End of July Link Assortment

Events

The competition for games with a classic text parser, ParserComp, is just winding up now, so the results should be visible either now or in the very near future. And if you haven’t had a chance to play yet, you may enjoy checking out the range of games here.

August 2-6 is the Foundations of Digital Games conference, which is happening entirely online.

August 7 is the next SF Bay interactive fiction meetup.

August 22, the Seattle/Tacoma IF group meets from 2 PM to 4 PM PDT via Discord. It features Astrid Dalmady as the special guest, presenting some of her past work including Tangeroa Deep.

Programming Languages and Interactive Entertainment is a 2-day workshop running alongside the AIIDE conference. Jon Ingold will be giving an invited talk about ink.

Paper submissions are due by August 12, and the event itself will be October 11-12. This workshop also has a “conversation starters” track, where people are encouraged to submit materials to spur discussion groups. Demos of languages are also welcome. If you’re working on a domain-specific language for interactive fiction development, this might be a place to share what you’re working on.
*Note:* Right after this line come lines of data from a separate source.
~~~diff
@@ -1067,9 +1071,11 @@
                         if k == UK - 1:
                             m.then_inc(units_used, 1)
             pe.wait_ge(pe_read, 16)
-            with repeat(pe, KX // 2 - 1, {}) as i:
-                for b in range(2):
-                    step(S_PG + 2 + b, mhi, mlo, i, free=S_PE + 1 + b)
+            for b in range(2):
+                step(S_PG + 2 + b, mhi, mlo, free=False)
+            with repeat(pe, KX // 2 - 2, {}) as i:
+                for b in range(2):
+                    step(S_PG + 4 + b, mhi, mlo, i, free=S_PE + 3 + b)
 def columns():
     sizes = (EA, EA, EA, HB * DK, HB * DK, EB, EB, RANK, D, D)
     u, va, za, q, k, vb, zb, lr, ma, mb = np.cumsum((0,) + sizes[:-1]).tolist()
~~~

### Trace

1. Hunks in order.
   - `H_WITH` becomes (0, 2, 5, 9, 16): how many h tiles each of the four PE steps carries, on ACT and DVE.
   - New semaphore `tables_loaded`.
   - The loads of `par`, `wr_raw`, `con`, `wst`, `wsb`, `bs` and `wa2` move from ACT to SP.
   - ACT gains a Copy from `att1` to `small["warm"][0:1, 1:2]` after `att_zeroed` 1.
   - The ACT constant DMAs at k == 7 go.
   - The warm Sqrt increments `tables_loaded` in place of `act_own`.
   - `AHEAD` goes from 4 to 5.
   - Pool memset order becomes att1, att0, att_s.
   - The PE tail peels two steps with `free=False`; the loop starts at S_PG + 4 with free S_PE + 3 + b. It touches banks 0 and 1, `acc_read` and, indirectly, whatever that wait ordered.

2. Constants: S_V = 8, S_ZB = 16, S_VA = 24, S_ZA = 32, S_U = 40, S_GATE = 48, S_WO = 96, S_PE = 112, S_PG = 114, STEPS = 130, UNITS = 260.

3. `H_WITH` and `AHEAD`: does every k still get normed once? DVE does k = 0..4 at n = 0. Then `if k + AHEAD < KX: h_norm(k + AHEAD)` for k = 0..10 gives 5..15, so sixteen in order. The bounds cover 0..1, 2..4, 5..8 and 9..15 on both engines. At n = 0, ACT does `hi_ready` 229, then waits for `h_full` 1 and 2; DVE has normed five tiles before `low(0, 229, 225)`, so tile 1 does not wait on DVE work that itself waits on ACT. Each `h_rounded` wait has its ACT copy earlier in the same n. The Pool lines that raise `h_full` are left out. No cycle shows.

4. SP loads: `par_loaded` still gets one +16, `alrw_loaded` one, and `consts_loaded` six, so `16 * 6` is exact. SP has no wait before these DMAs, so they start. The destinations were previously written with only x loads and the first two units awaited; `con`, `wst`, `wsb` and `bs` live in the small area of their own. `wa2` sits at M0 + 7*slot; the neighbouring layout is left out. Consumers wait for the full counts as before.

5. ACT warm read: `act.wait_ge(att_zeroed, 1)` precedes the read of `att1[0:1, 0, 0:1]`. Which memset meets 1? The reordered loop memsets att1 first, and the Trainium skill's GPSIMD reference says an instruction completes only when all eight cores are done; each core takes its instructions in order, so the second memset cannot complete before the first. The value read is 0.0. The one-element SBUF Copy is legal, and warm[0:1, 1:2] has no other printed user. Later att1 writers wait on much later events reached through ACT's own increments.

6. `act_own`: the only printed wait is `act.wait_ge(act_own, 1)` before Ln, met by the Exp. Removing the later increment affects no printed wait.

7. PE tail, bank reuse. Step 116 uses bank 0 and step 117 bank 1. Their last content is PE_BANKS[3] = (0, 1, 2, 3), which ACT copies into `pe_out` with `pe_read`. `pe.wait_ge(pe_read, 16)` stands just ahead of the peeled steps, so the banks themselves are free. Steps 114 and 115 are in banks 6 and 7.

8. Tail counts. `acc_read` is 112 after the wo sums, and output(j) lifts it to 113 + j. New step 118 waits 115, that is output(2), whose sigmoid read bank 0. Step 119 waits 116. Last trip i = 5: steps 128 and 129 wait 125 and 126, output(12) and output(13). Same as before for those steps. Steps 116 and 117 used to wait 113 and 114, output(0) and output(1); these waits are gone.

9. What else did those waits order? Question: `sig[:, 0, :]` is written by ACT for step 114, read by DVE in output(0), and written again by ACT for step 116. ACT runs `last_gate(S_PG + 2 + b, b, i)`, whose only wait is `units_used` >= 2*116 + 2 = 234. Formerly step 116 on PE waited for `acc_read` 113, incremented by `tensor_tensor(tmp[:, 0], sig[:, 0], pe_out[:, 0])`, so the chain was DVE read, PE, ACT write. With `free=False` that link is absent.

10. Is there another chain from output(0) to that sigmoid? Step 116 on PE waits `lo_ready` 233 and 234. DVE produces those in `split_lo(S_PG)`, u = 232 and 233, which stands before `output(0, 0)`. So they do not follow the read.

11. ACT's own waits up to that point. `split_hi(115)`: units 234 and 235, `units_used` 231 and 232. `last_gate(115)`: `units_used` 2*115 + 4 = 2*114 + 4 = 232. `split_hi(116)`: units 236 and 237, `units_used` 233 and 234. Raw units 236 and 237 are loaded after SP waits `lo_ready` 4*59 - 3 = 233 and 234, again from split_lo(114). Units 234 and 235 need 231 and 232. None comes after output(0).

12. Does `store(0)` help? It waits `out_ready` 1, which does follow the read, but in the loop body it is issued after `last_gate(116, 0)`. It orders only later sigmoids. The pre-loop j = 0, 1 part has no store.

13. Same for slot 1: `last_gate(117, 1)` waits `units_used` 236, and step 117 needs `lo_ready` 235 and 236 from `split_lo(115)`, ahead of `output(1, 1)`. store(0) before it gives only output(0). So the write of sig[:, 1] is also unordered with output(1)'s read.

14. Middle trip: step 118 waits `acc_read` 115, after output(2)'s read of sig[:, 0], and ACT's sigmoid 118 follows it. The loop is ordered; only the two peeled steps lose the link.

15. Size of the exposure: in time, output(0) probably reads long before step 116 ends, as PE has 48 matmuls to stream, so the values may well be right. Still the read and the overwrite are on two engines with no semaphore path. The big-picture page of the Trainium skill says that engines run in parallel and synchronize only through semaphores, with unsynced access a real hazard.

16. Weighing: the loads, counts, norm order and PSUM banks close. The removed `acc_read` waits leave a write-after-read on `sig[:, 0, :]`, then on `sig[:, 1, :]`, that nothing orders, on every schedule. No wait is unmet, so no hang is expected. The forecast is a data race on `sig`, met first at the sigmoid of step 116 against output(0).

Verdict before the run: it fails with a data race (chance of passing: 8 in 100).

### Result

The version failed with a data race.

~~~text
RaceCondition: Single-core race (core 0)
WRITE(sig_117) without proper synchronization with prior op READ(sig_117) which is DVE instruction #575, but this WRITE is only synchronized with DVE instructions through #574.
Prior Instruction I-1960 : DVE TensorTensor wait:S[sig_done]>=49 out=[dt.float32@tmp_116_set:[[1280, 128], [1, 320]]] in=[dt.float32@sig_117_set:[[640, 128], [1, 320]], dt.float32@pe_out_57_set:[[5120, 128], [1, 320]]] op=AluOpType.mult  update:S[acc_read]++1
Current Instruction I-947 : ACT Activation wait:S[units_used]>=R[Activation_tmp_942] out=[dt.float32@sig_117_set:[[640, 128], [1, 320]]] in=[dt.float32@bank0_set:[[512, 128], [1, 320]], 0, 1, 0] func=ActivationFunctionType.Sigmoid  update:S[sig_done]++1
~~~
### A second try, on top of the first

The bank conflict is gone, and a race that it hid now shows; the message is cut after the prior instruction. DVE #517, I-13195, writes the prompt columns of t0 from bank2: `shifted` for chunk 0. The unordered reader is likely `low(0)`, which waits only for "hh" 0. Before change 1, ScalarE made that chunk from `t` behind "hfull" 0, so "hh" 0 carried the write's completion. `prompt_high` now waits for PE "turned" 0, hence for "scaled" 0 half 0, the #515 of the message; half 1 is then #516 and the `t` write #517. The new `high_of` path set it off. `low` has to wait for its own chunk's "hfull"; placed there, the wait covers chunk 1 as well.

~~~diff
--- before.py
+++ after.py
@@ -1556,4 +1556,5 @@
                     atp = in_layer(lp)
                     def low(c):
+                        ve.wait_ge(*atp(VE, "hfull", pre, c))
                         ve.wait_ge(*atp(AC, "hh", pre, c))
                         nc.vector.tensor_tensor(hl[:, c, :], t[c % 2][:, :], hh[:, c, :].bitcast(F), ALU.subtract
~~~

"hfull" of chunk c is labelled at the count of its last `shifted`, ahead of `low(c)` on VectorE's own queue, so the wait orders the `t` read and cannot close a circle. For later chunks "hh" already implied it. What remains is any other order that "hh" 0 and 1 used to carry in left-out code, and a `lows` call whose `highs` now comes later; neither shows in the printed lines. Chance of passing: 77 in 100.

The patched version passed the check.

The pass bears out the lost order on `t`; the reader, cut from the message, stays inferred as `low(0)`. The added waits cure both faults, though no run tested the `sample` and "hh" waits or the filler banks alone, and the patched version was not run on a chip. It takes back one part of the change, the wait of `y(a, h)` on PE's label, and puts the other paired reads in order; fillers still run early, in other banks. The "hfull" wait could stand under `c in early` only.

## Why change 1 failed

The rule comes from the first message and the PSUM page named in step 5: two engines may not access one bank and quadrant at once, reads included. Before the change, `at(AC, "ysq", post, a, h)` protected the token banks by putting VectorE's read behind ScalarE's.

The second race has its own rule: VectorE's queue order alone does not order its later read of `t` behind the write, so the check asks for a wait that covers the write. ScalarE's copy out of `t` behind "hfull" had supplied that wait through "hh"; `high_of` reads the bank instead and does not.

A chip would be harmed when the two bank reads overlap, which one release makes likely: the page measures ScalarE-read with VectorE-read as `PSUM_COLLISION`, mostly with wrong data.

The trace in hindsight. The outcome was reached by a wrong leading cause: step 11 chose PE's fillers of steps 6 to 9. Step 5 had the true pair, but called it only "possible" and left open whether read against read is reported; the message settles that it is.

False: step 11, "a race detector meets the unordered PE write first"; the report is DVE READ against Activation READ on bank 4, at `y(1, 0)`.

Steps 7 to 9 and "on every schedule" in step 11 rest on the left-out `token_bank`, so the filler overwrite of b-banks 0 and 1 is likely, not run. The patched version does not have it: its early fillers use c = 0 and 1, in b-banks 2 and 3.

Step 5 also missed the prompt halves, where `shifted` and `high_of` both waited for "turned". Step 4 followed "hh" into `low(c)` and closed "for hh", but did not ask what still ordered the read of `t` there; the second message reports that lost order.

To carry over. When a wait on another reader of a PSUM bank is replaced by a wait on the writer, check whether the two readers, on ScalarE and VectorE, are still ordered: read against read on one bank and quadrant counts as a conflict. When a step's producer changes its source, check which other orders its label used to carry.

September 1 is the deadline to register as an author for IF Comp, and the games themselves will be due September 28. This year, unusually, there is a move so that authors participating in the competition may also act as judges: this rules change may not be permanent, but it’s an experiment this year to help accommodate the growing number of authors and make sure games are getting enough voters.

Kickstarter

A Compendium of Lesser Known Cryptids is a non-interactive anthology but with some gamelike aspects, bringing together work by several game and interactive fiction writers:

A 50-75 page illustrated anthology of unique or “off-brand” cryptids compiled by the Seldom Valley Cryptid Society (SVCS). The SVCS documents its sightings with a variety of articles, diagrams, interviews, and photographs courtesy of more than ten independent researchers and consultants as well as a variety of field artists.  Compiled like a research file, the compendium is a valuable source for any cryptozoologist looking for something new.

Talks, Articles, Books

A bunch of talks from the Everything Procedural conference are now available online, including talks on procedural character and prop generation; Oskar Stålberg on Townscaper, a generative toy using the wave function collapse algorithm; and procgen storytelling for Wildermyth.

Aaron Reed’s ongoing series 50 Years of Text Games has now reached 1998, and covers Photopia.

Those who liked my GDC talk “Sigmoids for Storytellers” — or those who didn’t see it but just thought it sounded interesting — might also be interested in Bruno Dias’ article A Bestiary of Functions for Systems Designers.

Twining: Critical and Creative Approaches to Hypertext Narratives by Anastasia Salter and Stuart Moulthrop is an approach to Twine as a tool and various Twine games in particular. Its introduction speaks of teaching Twine as part of an undergraduate course in interactive narrative, and documents, in a quite accessible form, the experience of teaching that class specifically during the beginning of the pandemic in 2020, and the ways that student projects reacted to the moment.

The chapters alternate between theoretical and practical discussions (with chapter headings marked T and P for clarity): the book is designed to help people interested in writing their first Twine story/game, but also to provide some historical background on the development of the tool and the surrounding communities, and to offer readings of both text and code from well-known Twine works.

The book is available as a free epub download.